TASK DESCRIPTION:
Give the data again exactly, stopping after the "wk, wv, wo, bo" line.

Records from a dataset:
━━━━━━━━━━
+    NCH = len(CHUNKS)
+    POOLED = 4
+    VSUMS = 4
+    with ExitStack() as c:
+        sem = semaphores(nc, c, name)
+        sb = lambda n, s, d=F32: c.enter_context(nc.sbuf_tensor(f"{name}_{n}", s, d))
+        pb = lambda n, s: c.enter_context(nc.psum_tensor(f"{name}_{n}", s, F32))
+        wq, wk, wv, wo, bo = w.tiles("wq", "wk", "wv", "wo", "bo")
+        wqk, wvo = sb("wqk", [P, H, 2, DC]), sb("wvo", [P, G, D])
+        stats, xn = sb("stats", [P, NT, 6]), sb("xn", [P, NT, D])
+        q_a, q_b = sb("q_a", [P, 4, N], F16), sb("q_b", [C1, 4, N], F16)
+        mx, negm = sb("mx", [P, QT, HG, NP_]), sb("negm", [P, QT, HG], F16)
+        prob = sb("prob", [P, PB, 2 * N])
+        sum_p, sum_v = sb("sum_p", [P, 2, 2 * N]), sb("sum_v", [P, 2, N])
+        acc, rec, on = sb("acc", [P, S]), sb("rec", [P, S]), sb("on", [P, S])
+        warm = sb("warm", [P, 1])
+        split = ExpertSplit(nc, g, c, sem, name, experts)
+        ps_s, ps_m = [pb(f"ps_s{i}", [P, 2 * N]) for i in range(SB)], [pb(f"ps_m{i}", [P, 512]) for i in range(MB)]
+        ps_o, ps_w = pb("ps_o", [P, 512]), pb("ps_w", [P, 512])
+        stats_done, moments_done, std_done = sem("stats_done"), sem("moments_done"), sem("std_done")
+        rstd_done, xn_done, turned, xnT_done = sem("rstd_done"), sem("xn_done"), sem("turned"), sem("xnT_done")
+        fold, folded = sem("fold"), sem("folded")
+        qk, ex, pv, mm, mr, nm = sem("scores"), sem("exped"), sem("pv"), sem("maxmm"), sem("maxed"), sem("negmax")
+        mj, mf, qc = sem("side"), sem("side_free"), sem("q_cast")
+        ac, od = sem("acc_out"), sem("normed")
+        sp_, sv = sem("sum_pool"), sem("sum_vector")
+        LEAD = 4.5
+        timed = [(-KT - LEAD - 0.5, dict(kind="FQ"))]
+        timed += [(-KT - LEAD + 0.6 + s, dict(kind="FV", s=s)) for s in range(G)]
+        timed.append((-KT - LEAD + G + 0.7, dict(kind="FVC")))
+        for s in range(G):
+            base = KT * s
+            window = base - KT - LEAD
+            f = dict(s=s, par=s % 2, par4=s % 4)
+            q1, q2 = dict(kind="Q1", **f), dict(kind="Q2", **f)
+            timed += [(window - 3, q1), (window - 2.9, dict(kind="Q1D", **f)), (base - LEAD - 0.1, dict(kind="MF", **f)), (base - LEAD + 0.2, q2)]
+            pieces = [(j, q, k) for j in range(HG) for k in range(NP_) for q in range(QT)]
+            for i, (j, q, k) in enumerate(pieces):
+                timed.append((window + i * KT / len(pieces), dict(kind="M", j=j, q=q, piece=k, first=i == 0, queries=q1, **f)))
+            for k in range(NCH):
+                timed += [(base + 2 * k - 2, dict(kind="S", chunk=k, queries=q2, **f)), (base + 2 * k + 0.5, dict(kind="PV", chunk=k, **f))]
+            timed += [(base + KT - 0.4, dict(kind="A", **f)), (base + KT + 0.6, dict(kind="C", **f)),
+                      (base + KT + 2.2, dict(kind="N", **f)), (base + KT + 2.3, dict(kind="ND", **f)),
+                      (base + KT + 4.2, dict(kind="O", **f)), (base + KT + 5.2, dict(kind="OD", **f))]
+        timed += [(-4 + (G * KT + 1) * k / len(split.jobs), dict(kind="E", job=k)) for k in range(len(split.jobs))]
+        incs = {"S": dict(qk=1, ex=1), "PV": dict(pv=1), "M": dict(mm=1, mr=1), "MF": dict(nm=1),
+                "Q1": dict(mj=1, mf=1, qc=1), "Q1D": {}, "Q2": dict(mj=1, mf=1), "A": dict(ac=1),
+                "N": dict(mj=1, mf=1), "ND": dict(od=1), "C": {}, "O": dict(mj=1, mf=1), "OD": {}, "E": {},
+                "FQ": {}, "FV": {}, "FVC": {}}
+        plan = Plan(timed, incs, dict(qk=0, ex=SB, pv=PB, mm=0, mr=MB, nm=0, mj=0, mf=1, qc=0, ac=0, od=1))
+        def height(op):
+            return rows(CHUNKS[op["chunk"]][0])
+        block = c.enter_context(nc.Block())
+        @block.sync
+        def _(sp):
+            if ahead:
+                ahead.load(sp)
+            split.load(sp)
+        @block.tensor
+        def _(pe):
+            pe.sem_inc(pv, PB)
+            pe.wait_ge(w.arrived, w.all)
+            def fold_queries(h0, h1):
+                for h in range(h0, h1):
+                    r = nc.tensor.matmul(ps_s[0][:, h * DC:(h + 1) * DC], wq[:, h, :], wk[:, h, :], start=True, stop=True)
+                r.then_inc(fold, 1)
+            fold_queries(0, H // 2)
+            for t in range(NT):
━━━━━━━━━━
TASK OUTPUT:
+    NCH = len(CHUNKS)
+    POOLED = 4
+    VSUMS = 4
+    with ExitStack() as c:
+        sem = semaphores(nc, c, name)
+        sb = lambda n, s, d=F32: c.enter_context(nc.sbuf_tensor(f"{name}_{n}", s, d))
+        pb = lambda n, s: c.enter_context(nc.psum_tensor(f"{name}_{n}", s, F32))
+        wq, wk, wv, wo, bo = w.tiles("wq", "wk", "wv", "wo", "bo")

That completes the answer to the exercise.